Proteasomes (prosome, macropain) are the major intracellular extralysosomal organelle for protein degradation and a central source of antigenic peptides in the endogenous pathway; they are utilized in major histocompatibility complex molecules class I (MHC1) antigen processing and protein degradation. Proteasomes are highly abundant in the cytosol and nucleus and are organized as multiunit protease complexes. Protein degradation is central to many important biological functions, including cell-cycle progression, apoptosis, synaptic reorganization, DNA repair, normal immune surveillance mechanisms and immune response networks. Disruption of the proteasomal degradation pathway has been implicated in a wide range of human disorders; immune abnormalities include the development of CD8 + T lymphocytes and MHC1 molecules, and MHC1-restricted antigen presentation have been described in mice lacking proteasome subunits.22 Independent lines of research have supported the role of protein synthesis/degradation in MDD-like neuropsychiatric symptoms in autoimmune disorders23 and in the central actions of antidepressant drugs.24
We used a combination strategy consisting of genetic analyses and functional assays to assess the association of pivotal elements of acquired immunity relevant to the HPA axis modulation and T-cell function with susceptibility to MDD and antidepressant response. We genotyped a panel of single nucleotide polymorphisms (SNPs) focused on the steroid pathway25 and on proteasome subunit genes (Table 1). We also conducted multiplex assays of 21 circulating cytokines in a subset of our patients.

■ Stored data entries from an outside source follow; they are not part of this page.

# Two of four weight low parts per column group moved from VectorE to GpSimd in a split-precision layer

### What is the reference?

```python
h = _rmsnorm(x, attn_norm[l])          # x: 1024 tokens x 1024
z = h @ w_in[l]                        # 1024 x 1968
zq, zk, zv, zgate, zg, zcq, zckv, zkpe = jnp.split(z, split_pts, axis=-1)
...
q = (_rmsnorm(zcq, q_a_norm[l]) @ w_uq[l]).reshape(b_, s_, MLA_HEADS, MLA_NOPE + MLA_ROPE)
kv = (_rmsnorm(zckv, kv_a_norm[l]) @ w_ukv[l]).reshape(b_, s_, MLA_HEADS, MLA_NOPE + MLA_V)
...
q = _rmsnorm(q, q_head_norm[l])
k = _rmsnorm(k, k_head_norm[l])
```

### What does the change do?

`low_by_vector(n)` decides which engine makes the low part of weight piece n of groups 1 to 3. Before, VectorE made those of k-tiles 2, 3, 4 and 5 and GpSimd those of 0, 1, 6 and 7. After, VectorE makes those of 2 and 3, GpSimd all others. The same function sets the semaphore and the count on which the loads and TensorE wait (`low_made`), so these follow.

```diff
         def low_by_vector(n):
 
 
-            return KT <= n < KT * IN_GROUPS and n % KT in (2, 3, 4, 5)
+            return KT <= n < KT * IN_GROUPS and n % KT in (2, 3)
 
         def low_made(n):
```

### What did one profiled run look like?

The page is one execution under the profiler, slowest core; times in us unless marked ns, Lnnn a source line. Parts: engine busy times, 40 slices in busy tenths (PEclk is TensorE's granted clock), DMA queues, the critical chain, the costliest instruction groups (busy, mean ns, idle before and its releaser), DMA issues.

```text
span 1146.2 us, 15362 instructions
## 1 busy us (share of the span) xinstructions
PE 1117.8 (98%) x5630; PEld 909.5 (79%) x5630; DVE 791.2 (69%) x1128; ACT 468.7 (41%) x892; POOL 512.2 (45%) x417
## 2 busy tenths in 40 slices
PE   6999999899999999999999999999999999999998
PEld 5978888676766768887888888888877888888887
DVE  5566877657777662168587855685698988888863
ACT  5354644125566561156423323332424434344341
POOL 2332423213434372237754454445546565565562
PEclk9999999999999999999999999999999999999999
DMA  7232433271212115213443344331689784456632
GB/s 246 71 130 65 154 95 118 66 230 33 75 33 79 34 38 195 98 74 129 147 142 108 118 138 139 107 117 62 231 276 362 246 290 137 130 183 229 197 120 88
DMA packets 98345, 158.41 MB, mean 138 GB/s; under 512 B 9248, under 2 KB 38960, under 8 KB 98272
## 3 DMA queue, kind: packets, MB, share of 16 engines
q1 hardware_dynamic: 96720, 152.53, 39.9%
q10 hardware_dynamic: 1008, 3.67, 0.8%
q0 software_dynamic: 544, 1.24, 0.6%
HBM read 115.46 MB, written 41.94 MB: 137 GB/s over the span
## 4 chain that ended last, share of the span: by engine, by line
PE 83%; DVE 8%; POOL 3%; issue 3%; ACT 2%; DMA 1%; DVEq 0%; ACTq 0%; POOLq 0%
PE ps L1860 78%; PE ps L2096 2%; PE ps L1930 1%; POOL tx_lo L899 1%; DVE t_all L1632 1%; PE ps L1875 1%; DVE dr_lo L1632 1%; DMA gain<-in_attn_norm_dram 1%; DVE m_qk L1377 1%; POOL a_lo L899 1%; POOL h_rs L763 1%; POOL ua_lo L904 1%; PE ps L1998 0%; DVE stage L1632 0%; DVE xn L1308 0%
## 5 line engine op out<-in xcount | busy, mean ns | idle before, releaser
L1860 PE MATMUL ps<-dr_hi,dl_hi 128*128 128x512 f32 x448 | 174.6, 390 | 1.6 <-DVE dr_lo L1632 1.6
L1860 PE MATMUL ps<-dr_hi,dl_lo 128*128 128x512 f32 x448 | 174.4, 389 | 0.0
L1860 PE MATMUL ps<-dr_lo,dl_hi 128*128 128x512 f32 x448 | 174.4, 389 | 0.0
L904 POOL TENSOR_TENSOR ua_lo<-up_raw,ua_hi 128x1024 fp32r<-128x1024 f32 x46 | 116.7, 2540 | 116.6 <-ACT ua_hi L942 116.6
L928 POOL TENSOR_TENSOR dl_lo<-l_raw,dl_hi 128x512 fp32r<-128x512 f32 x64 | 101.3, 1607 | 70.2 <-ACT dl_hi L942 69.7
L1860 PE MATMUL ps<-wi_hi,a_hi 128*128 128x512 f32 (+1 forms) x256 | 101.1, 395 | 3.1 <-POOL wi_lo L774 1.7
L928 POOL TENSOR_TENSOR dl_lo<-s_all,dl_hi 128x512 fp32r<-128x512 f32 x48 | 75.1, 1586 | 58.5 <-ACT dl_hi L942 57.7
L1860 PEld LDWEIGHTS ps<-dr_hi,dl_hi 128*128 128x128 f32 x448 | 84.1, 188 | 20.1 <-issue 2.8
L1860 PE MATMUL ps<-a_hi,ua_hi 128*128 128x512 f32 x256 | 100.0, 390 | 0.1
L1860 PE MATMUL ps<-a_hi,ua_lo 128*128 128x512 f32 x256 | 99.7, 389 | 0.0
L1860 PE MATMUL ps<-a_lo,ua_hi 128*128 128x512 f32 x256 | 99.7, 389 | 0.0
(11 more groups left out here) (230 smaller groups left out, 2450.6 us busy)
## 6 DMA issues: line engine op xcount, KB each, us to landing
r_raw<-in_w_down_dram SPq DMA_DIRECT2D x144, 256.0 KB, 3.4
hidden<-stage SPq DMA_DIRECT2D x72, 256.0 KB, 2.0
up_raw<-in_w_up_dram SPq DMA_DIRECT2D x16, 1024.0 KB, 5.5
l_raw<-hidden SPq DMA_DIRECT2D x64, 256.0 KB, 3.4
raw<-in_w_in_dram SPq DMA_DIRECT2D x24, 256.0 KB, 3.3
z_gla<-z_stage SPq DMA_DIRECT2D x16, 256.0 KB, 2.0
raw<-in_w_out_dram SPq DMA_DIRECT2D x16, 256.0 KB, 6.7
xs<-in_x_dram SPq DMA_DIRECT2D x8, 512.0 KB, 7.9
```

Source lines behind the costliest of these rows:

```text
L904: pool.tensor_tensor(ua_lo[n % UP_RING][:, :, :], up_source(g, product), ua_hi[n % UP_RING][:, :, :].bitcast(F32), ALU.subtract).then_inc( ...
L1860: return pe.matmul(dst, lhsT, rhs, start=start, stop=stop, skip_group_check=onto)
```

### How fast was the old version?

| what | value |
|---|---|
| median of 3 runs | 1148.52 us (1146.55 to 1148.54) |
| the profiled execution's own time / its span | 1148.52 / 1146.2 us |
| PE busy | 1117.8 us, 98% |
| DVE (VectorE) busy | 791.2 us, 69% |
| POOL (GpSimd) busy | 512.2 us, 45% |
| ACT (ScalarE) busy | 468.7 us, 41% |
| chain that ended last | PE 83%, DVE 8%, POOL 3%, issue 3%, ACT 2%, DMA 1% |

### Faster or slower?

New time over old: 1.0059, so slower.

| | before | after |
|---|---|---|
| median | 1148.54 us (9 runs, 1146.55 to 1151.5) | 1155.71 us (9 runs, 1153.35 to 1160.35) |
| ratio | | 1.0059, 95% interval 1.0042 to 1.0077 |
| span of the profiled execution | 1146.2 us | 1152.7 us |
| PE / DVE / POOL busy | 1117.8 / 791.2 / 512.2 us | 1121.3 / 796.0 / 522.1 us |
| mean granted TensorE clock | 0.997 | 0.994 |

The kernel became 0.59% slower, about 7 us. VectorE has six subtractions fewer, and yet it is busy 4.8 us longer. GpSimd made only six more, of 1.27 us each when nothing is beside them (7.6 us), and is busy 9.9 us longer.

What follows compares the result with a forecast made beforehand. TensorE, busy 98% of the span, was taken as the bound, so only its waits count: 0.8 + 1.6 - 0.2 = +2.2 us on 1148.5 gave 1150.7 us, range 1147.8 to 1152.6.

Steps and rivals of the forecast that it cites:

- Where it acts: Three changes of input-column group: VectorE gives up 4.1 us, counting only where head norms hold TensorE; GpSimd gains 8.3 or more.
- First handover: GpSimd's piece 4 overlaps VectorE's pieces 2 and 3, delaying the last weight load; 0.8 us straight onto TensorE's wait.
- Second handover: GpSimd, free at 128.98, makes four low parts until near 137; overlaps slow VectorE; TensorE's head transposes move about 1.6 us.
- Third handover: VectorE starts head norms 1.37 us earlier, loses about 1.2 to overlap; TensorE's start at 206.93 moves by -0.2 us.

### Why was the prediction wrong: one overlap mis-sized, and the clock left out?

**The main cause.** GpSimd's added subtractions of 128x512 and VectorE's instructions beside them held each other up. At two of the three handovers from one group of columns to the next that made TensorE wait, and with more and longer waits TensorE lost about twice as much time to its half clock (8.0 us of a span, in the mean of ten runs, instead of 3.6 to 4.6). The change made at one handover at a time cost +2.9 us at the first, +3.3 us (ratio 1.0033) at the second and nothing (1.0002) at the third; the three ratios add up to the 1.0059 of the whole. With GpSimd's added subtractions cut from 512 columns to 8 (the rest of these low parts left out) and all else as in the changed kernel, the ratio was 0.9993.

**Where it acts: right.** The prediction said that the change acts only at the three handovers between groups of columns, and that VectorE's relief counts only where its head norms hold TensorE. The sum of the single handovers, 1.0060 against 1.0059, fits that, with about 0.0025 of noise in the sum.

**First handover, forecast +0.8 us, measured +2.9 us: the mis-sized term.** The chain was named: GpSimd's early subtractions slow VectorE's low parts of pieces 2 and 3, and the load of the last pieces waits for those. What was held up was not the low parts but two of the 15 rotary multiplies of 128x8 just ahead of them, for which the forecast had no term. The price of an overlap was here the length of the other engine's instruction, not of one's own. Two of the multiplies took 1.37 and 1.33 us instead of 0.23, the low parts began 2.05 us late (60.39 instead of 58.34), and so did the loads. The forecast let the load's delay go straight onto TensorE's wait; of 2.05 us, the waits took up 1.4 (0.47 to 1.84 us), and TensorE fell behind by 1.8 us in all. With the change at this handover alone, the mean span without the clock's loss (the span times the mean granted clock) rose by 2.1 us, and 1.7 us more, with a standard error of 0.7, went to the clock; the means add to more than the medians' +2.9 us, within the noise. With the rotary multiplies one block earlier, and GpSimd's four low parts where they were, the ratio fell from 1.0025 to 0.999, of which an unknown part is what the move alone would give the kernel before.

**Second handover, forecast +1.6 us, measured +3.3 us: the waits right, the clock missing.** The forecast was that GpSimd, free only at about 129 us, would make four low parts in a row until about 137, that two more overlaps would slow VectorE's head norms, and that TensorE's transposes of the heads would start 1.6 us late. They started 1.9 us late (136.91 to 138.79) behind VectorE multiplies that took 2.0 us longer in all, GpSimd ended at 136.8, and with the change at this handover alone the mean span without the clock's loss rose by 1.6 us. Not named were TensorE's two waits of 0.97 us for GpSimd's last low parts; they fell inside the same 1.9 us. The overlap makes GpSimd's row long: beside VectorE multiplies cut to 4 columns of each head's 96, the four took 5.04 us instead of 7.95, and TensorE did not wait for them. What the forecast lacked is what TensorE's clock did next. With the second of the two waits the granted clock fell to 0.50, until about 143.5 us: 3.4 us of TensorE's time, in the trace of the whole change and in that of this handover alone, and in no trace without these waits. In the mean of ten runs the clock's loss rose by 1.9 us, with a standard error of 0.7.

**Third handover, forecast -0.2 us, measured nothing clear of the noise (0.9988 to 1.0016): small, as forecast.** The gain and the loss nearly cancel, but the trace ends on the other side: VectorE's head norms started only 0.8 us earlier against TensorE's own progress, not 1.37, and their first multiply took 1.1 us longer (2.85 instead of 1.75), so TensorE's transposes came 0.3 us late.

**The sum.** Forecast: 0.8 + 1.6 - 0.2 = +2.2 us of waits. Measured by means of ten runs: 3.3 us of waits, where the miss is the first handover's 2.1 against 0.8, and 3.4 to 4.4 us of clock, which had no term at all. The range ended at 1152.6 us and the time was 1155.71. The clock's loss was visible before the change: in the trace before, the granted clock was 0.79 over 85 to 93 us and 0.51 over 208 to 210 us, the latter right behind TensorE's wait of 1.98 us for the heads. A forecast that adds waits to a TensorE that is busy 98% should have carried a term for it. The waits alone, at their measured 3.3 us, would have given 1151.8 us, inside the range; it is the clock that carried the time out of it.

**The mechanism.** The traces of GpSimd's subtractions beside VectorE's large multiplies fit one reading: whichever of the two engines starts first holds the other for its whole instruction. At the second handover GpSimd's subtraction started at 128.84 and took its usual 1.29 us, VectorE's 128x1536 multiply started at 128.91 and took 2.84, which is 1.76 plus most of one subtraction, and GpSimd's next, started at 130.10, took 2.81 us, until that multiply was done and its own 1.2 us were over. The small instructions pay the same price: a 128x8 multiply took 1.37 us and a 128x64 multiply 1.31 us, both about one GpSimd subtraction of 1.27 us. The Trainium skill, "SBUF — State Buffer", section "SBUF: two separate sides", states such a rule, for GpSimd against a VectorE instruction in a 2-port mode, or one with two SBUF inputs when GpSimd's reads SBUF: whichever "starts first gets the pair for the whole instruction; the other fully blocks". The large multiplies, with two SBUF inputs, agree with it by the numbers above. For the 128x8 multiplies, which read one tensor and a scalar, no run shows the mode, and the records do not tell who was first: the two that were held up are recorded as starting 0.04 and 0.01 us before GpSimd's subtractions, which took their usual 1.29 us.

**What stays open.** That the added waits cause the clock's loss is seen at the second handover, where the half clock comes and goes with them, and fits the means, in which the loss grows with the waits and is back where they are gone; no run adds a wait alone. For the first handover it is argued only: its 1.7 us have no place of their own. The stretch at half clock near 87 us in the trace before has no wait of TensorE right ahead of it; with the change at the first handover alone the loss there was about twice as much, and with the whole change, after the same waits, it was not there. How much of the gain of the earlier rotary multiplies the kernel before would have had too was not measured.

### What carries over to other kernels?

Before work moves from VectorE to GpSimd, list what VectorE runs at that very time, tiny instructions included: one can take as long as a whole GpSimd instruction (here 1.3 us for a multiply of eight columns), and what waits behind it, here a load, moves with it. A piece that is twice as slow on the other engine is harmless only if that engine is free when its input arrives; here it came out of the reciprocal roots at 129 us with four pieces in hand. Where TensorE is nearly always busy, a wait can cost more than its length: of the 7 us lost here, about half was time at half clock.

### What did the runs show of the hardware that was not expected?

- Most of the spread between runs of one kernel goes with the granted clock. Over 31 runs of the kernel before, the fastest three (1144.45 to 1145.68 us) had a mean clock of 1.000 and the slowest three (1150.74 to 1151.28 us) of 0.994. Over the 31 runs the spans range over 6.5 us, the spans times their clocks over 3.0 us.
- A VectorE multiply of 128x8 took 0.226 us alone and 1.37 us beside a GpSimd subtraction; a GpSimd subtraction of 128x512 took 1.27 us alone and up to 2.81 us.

This study was approved by the institutional review boards of the University of California Los Angeles and the University of Miami, and it has been registered in the public database ClinicalTrials.gov (NCT00265292). The study population consisted of 284 depressed Mexican Americans enrolled in a pharmacogenetic study of antidepressant treatment response as previously described.26,27 We also studied 331 control individuals recruited from the same Mexican-American community in Los Angeles and studied by the same bilingual clinical research team. Controls for our genomic studies were in general good health but were not screened for medical or psychiatric illness. All patients were Mexican-American men and women aged 21-68 years, with a current episode of major depression as diagnosed by DSM-IV (Diagnostic and Statistical Manual of Mental Disorders, 4th edn).28 In our study, all Mexican-American subjects had at least three grandparents born in Mexico.26 All patients had comprehensive psychiatric and medical assessments. We used diagnostic and ratings instruments that have been fully validated in English and Spanish, and conducted all assessments in the subject's primary language.

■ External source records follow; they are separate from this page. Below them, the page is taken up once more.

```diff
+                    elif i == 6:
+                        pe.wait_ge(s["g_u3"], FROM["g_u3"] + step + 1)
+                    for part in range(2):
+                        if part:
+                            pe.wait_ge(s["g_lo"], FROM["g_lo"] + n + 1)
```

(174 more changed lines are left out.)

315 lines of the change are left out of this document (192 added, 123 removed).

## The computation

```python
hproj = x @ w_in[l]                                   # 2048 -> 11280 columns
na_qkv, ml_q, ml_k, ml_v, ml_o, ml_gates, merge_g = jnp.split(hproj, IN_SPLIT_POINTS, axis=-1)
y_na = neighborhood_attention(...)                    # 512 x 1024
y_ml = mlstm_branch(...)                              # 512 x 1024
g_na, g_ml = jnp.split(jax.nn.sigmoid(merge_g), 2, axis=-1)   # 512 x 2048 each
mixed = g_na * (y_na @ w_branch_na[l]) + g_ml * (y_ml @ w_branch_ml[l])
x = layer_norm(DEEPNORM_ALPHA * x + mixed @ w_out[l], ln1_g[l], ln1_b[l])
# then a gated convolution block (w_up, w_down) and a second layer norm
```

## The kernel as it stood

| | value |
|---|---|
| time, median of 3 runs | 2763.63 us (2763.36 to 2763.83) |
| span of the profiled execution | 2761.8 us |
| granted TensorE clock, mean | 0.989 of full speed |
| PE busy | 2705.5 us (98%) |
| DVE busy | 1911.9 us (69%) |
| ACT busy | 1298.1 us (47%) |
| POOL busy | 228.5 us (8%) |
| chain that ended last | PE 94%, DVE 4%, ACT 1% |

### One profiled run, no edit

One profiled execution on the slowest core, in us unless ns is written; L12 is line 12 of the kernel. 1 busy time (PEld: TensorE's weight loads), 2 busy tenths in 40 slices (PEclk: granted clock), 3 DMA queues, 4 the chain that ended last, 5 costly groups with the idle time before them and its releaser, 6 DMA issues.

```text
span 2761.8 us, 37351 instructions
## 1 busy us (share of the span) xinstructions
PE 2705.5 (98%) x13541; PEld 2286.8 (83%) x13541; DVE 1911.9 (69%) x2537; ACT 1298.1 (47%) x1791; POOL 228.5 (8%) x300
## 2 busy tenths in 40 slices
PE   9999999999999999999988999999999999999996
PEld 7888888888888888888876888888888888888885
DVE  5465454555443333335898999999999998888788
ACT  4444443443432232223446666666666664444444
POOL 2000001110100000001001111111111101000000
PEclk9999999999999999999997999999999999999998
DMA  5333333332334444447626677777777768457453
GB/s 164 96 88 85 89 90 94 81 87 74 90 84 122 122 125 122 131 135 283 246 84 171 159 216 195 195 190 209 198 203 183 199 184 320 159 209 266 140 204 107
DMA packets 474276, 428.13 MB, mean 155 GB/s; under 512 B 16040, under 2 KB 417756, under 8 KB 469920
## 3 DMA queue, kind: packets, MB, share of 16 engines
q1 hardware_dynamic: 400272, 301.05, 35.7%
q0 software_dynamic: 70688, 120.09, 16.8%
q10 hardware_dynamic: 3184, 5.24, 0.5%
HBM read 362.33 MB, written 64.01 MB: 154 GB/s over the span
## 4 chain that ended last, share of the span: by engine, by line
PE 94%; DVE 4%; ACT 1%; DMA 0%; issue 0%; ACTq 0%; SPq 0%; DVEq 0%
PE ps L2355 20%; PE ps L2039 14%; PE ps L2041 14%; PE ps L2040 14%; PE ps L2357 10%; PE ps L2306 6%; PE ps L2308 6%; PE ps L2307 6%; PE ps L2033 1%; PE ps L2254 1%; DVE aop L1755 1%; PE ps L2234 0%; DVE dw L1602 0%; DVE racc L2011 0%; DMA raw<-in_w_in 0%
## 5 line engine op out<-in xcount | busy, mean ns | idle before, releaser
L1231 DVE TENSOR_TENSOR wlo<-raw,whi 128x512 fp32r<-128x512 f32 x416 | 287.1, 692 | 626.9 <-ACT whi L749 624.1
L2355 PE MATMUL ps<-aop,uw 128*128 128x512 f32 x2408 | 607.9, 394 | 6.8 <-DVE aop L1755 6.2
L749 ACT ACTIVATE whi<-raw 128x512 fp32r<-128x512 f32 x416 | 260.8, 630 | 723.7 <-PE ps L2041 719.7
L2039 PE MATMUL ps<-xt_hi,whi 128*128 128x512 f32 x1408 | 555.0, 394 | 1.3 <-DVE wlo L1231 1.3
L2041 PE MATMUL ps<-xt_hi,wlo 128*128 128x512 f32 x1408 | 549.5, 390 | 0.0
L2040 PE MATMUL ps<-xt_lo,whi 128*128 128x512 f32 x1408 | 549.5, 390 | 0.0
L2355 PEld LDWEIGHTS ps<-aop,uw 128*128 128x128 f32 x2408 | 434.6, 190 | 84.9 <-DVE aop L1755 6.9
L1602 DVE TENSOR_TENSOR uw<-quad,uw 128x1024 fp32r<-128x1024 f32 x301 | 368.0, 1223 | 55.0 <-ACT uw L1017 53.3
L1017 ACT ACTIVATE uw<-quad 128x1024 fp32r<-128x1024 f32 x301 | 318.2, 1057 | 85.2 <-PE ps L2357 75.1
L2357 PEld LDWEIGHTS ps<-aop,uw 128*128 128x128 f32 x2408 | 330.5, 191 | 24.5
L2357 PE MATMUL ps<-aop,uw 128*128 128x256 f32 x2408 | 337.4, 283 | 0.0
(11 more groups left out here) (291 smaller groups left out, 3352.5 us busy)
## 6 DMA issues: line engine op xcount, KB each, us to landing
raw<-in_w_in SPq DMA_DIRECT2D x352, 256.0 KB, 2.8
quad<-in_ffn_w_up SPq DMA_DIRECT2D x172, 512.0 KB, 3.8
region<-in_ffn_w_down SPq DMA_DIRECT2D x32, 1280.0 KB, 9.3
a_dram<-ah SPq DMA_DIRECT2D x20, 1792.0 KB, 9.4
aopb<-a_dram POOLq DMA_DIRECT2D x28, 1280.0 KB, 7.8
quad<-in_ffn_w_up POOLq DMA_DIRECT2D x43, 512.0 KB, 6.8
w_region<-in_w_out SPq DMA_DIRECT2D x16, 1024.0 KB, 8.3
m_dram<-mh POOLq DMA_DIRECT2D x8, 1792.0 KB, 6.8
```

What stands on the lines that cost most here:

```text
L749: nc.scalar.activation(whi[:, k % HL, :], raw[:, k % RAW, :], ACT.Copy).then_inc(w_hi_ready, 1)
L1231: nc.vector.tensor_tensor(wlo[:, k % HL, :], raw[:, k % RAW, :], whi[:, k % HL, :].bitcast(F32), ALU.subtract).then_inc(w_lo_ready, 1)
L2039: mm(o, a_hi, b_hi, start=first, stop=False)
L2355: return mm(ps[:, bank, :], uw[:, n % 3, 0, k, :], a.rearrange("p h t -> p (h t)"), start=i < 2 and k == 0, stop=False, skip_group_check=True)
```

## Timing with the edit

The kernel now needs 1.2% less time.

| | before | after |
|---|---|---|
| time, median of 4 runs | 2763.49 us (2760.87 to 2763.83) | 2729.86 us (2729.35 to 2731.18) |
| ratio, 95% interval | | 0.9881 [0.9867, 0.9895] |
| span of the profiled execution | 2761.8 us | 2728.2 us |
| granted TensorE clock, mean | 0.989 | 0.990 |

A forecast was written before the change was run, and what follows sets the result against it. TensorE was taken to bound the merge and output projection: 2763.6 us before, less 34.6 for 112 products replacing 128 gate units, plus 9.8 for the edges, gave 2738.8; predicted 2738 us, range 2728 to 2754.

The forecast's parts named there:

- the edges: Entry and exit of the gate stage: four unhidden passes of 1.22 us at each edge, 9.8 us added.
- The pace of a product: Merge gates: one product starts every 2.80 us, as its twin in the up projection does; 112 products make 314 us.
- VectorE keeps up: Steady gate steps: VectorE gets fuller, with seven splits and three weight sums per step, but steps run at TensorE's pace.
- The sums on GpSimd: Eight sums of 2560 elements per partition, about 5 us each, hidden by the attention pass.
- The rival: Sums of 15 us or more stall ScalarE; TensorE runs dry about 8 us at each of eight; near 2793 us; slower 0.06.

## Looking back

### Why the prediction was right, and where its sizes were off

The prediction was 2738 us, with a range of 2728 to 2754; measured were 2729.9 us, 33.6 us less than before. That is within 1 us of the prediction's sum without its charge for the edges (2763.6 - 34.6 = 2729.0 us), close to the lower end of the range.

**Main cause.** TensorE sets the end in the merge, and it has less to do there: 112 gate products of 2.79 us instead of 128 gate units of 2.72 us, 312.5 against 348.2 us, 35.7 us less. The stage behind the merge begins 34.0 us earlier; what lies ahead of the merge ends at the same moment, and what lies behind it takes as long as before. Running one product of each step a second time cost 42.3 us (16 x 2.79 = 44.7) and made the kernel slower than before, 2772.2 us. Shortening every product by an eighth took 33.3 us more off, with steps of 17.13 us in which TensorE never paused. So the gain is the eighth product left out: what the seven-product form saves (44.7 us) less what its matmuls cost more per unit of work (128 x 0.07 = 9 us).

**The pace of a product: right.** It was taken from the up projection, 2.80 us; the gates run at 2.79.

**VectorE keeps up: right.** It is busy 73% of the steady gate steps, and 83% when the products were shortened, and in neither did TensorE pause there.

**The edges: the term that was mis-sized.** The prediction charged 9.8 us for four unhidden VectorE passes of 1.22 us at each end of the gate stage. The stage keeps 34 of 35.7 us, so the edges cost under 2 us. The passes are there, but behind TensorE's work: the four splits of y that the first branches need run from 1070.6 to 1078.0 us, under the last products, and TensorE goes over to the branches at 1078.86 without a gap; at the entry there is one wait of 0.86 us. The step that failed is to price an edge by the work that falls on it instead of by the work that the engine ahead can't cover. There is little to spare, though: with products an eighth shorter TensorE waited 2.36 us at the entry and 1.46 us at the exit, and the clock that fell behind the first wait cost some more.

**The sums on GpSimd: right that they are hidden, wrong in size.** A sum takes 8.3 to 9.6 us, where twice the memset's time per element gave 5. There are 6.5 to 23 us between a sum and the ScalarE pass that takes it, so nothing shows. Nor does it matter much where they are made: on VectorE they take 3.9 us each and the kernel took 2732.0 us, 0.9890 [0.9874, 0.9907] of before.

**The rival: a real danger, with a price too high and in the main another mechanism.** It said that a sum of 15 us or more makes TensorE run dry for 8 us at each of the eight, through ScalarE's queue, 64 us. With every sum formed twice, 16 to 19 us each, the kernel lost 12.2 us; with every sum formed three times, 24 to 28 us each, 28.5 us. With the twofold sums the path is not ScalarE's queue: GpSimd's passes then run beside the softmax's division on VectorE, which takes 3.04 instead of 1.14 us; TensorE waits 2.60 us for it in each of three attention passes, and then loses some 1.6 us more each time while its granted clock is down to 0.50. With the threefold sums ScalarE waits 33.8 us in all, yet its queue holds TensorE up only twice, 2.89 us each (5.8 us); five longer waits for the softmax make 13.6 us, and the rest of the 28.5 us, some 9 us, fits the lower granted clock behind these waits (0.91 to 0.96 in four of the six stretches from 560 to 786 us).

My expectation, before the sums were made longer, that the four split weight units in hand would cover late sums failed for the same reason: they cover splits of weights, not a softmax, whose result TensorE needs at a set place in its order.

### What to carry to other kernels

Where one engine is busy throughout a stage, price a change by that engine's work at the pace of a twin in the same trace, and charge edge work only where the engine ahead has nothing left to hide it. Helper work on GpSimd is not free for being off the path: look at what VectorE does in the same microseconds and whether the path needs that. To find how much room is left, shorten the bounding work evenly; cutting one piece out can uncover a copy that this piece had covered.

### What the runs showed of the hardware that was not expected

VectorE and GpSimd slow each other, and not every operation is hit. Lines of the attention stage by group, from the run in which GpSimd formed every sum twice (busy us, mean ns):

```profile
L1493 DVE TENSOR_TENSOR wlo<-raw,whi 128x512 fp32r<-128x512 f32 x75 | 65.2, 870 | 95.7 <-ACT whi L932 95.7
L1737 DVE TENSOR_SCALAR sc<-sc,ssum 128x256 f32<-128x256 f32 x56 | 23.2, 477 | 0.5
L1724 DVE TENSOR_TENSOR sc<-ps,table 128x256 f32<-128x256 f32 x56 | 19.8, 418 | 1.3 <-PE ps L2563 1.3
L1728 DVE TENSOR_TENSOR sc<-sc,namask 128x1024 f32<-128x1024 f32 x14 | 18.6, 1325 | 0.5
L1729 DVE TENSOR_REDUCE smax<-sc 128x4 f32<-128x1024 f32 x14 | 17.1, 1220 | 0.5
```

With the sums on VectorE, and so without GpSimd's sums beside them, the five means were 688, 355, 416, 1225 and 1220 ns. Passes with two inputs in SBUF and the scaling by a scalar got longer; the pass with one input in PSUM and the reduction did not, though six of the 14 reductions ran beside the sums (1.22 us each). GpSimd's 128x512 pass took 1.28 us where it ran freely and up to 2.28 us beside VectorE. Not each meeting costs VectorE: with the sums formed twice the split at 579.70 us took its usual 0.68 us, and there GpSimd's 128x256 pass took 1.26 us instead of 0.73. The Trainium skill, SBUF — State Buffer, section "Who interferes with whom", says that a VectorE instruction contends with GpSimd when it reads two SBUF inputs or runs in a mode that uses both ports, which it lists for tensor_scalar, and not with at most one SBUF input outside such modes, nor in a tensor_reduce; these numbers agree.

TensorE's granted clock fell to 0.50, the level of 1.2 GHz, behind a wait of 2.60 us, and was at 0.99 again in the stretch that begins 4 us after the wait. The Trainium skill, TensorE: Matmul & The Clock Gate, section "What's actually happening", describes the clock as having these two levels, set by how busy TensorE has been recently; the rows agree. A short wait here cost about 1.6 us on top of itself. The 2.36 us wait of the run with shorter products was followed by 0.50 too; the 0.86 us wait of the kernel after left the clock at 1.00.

Inclusion criteria included DSM-IV diagnosis of current, unipolar major depressive episode, with a 21-item Hamilton Depression Rating Scale (HAM-D21)29 score of 18 or greater with item number 1 (depressed mood) rated 2 or greater. There was no anxiety threshold for inclusion. Subjects with any primary axis I other than MDD (for example, dementia, psychotic illness, bipolar disorder, adjustment disorder), electroconvulsive therapy in the past 6 months or previous lack of response to desipramine or fluoxetine were excluded. As anxiety can be a manifestation of depression, patients who met criteria for depression and also anxiety disorder were not excluded. Exclusion criteria included active medical illnesses that could be etiologically related to the ongoing depressive episode (for example, untreated hypothyroidism, cardiovascular accident within the past 6 months, uncontrolled hypertension or diabetes), current, active suicidal ideation with a plan and strong intent, pregnancy, lactation, current use of medications with significant central nervous system activity, which interfere with electroencephalography (EEG) activity (for example, benzodiazepines) or any other antidepressant treatment within the 2 weeks prior to enrollment, illicit drug use and/or alcohol abuse in the past 3 months or current enrollment in psychotherapy.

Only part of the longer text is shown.